::: RECORDS SHOWN :::
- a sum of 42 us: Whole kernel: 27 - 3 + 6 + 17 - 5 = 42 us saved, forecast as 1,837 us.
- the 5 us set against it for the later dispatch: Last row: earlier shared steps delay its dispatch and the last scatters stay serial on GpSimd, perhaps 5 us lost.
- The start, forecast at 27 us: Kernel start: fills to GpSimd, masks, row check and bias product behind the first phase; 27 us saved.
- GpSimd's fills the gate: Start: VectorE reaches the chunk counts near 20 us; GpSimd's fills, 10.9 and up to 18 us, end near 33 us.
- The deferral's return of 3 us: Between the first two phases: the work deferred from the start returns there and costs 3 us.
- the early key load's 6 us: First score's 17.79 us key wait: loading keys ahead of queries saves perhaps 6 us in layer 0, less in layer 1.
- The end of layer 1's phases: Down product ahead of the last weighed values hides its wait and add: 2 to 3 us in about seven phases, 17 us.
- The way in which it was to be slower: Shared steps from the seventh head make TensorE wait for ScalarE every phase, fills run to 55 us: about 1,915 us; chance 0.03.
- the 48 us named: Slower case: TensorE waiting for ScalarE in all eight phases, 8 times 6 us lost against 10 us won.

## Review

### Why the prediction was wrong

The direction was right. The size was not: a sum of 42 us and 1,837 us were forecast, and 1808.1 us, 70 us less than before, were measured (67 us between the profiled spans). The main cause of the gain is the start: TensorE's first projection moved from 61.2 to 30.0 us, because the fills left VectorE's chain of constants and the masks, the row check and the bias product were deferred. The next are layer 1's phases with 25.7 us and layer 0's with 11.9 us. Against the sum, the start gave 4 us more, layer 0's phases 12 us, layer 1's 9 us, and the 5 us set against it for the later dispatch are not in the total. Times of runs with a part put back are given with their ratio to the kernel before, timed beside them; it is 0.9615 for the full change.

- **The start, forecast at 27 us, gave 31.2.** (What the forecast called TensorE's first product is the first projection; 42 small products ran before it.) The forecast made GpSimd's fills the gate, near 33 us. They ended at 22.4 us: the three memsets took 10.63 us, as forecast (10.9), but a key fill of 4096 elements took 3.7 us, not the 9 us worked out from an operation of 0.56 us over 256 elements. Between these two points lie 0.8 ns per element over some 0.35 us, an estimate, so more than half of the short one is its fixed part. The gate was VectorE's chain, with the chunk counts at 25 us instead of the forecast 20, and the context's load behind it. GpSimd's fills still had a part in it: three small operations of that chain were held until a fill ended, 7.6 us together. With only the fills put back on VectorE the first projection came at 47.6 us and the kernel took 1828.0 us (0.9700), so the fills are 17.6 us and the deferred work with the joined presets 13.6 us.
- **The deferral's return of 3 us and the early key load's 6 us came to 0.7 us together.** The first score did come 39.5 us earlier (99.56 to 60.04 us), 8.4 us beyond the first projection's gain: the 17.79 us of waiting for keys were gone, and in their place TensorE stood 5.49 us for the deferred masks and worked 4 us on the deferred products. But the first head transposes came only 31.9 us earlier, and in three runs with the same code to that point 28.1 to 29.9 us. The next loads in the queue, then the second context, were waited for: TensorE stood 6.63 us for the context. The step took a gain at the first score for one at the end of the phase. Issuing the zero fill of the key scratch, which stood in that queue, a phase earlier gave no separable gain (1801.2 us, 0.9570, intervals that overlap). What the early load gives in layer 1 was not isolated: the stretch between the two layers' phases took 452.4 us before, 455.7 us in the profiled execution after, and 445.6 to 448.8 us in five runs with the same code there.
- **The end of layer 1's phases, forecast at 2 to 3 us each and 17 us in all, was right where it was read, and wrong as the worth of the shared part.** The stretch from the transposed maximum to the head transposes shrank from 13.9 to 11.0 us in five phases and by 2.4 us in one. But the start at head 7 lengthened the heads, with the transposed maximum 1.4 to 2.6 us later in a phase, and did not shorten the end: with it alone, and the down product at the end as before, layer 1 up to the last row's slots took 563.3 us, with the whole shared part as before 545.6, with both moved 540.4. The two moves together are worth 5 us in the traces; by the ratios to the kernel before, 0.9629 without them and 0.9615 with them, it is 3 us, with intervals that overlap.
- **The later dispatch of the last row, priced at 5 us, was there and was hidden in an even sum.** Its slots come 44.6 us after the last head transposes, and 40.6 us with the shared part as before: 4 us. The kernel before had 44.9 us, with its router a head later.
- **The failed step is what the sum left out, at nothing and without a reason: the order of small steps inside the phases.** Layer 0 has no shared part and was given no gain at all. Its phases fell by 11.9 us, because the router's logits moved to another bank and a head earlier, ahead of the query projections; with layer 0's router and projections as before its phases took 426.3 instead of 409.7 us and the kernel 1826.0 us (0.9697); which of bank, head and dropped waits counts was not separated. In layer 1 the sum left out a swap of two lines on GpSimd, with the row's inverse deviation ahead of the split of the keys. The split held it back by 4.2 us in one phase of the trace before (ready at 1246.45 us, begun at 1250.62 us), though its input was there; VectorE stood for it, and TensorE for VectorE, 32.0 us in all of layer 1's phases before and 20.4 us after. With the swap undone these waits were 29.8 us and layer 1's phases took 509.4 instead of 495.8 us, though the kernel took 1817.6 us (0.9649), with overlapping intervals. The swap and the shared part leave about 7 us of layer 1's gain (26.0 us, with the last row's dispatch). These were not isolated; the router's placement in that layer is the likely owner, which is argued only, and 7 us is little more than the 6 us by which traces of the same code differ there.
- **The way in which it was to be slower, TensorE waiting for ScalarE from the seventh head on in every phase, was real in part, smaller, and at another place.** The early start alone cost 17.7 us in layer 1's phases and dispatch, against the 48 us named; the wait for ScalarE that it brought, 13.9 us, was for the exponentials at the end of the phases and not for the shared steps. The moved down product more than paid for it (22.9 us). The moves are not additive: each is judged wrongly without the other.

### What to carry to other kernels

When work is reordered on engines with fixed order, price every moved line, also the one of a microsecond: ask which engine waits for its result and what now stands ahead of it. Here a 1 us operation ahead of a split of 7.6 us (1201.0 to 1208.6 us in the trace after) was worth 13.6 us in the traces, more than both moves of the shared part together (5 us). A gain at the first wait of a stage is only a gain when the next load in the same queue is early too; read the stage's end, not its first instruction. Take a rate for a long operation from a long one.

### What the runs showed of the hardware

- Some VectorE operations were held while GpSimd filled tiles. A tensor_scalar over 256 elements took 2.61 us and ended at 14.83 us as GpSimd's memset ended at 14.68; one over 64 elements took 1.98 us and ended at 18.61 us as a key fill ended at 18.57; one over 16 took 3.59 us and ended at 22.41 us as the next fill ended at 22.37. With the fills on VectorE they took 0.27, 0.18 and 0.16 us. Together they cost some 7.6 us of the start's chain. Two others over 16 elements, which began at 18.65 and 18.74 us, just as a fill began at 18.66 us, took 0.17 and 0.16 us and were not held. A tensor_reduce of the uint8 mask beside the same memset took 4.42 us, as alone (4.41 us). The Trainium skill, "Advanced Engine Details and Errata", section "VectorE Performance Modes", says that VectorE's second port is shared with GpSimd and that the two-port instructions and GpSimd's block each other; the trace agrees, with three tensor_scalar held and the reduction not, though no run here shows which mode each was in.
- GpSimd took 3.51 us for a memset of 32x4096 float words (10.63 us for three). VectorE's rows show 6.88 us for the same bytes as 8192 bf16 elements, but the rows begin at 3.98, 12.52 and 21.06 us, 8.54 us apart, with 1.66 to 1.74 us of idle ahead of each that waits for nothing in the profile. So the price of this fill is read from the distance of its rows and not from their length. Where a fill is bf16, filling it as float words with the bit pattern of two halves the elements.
:::
▶ **EXERCISE**:
Would you copy, word for word, only the lines from the start of the listing to the one that contains "### Why the prediction was wrong", both included?

▶ **RESPONSE FOR THIS EXERCISE**:
- a sum of 42 us: Whole kernel: 27 - 3 + 6 + 17 - 5 = 42 us saved, forecast as 1,837 us.
- the 5 us set against it for the later dispatch: Last row: earlier shared steps delay its dispatch and the last scatters stay serial on GpSimd, perhaps 5 us lost.
- The start, forecast at 27 us: Kernel start: fills to GpSimd, masks, row check and bias product behind the first phase; 27 us saved.
- GpSimd's fills the gate: Start: VectorE reaches the chunk counts near 20 us; GpSimd's fills, 10.9 and up to 18 us, end near 33 us.
- The deferral's return of 3 us: Between the first two phases: the work deferred from the start returns there and costs 3 us.
- the early key load's 6 us: First score's 17.79 us key wait: loading keys ahead of queries saves perhaps 6 us in layer 0, less in layer 1.
- The end of layer 1's phases: Down product ahead of the last weighed values hides its wait and add: 2 to 3 us in about seven phases, 17 us.
- The way in which it was to be slower: Shared steps from the seventh head make TensorE wait for ScalarE every phase, fills run to 55 us: about 1,915 us; chance 0.03.
- the 48 us named: Slower case: TensorE waiting for ScalarE in all eight phases, 8 times 6 us lost against 10 us won.

## Review

### Why the prediction was wrong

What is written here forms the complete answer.